* [DATASET CONTENT]
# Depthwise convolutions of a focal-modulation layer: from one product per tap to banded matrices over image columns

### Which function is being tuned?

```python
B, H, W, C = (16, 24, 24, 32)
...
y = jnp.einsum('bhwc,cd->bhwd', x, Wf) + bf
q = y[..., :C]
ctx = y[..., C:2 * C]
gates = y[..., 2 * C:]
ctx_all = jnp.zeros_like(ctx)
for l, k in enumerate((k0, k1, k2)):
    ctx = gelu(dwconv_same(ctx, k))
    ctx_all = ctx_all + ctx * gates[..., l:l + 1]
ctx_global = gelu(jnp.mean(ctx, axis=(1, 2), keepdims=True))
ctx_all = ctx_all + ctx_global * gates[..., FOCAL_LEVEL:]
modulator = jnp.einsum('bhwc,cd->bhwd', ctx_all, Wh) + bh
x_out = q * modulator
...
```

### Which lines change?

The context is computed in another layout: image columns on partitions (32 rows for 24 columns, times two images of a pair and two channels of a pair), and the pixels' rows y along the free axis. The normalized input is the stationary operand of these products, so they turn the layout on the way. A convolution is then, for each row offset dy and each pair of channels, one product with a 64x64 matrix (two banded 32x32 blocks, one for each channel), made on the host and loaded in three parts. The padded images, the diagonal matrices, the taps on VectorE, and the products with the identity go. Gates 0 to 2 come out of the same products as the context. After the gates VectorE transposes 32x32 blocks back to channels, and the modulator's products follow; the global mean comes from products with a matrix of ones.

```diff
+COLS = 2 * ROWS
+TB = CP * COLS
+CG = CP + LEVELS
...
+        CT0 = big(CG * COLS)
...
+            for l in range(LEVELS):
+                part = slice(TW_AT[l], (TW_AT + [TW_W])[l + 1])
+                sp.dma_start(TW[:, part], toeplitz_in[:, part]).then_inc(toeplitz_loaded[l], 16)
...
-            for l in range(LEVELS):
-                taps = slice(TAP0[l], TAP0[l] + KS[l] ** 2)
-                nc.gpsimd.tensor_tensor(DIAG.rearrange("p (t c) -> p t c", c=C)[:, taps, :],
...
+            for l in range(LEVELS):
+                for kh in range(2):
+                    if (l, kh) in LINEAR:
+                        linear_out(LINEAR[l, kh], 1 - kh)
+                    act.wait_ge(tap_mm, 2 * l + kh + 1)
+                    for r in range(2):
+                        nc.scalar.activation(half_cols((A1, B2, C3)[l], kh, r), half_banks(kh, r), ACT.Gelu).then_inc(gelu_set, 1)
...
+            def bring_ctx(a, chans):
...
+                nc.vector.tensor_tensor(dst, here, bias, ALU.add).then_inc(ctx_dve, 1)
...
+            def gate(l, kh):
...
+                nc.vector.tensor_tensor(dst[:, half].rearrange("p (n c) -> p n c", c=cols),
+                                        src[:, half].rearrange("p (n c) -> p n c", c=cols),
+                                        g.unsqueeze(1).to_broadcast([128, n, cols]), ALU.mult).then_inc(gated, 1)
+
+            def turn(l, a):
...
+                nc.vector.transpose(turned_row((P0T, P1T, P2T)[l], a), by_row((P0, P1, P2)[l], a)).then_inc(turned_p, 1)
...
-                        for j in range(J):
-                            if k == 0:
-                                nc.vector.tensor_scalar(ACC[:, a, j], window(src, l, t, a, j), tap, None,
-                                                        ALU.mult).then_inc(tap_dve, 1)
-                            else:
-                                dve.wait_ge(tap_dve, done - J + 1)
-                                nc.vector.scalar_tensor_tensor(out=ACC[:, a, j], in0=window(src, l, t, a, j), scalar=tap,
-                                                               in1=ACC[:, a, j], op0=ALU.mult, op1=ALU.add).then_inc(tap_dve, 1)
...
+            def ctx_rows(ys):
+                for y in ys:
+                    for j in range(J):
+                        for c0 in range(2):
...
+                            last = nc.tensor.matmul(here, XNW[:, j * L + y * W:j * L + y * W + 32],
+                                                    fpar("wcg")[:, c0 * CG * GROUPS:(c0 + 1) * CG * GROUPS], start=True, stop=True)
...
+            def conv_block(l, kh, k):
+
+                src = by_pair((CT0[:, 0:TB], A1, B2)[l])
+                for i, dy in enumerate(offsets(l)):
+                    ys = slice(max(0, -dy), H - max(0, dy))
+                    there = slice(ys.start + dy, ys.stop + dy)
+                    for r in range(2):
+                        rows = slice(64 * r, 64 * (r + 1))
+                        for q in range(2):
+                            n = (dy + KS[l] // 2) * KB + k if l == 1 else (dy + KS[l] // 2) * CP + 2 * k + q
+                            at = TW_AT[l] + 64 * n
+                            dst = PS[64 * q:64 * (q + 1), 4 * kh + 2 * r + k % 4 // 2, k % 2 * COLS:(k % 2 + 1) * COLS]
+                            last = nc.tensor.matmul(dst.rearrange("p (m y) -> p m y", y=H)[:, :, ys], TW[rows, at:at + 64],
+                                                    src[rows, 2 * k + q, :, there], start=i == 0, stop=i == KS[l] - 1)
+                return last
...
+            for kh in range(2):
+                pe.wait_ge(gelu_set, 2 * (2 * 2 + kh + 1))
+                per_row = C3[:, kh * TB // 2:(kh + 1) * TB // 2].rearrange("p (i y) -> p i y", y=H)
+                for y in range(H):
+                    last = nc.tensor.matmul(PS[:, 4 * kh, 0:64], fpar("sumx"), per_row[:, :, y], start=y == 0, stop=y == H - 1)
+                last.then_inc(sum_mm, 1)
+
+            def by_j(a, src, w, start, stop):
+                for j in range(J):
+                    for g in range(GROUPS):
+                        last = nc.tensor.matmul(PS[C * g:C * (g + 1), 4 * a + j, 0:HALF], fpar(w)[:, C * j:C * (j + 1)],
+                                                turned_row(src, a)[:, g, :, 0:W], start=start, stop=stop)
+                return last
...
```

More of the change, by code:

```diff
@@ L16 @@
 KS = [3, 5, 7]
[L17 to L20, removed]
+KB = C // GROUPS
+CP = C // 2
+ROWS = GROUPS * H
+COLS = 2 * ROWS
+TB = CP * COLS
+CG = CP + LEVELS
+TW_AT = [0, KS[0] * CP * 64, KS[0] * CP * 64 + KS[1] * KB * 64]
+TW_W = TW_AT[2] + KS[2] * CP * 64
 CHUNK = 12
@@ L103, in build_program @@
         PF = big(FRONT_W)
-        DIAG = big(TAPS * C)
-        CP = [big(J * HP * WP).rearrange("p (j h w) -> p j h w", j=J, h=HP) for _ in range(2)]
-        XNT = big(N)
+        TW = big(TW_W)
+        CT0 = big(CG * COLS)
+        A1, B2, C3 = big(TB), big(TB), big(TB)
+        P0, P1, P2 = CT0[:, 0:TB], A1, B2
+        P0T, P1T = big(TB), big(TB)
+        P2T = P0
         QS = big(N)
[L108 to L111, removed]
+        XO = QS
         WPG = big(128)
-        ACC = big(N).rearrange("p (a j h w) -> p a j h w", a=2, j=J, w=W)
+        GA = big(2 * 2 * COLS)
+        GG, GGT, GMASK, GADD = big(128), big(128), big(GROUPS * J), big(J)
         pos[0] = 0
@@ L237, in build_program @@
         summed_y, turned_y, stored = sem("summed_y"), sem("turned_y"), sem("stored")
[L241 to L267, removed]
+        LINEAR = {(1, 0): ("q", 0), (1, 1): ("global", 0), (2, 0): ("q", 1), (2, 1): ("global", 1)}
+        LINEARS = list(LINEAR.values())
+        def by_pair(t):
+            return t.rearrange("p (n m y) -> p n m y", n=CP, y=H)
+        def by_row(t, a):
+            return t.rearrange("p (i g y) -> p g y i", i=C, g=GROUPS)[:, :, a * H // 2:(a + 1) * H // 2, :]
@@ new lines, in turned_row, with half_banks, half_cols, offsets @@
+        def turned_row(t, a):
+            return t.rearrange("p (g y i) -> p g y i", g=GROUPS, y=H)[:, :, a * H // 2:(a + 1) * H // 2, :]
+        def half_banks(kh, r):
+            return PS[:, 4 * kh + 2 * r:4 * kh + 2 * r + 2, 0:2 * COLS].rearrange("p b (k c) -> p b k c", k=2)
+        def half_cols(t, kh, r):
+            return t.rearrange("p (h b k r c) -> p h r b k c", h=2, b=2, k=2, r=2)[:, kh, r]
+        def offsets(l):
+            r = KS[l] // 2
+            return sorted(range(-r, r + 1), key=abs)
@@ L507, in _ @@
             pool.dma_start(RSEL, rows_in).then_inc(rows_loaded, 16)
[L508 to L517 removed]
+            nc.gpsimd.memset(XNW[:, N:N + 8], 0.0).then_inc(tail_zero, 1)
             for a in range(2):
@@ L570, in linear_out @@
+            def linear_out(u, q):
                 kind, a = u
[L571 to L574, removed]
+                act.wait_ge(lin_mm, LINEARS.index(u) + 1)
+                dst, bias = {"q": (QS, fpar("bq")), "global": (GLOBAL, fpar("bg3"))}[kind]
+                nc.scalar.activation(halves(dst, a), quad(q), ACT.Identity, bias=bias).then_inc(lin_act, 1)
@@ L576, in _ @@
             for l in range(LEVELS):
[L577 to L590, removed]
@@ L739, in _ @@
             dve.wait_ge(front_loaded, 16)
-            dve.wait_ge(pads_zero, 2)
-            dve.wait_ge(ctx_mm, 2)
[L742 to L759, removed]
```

* [EXERCISE DIRECTIONS]
Looking at the records above, say how many of their lines include the word "offsets", with no other words.

* [ANSWER BELOW]
3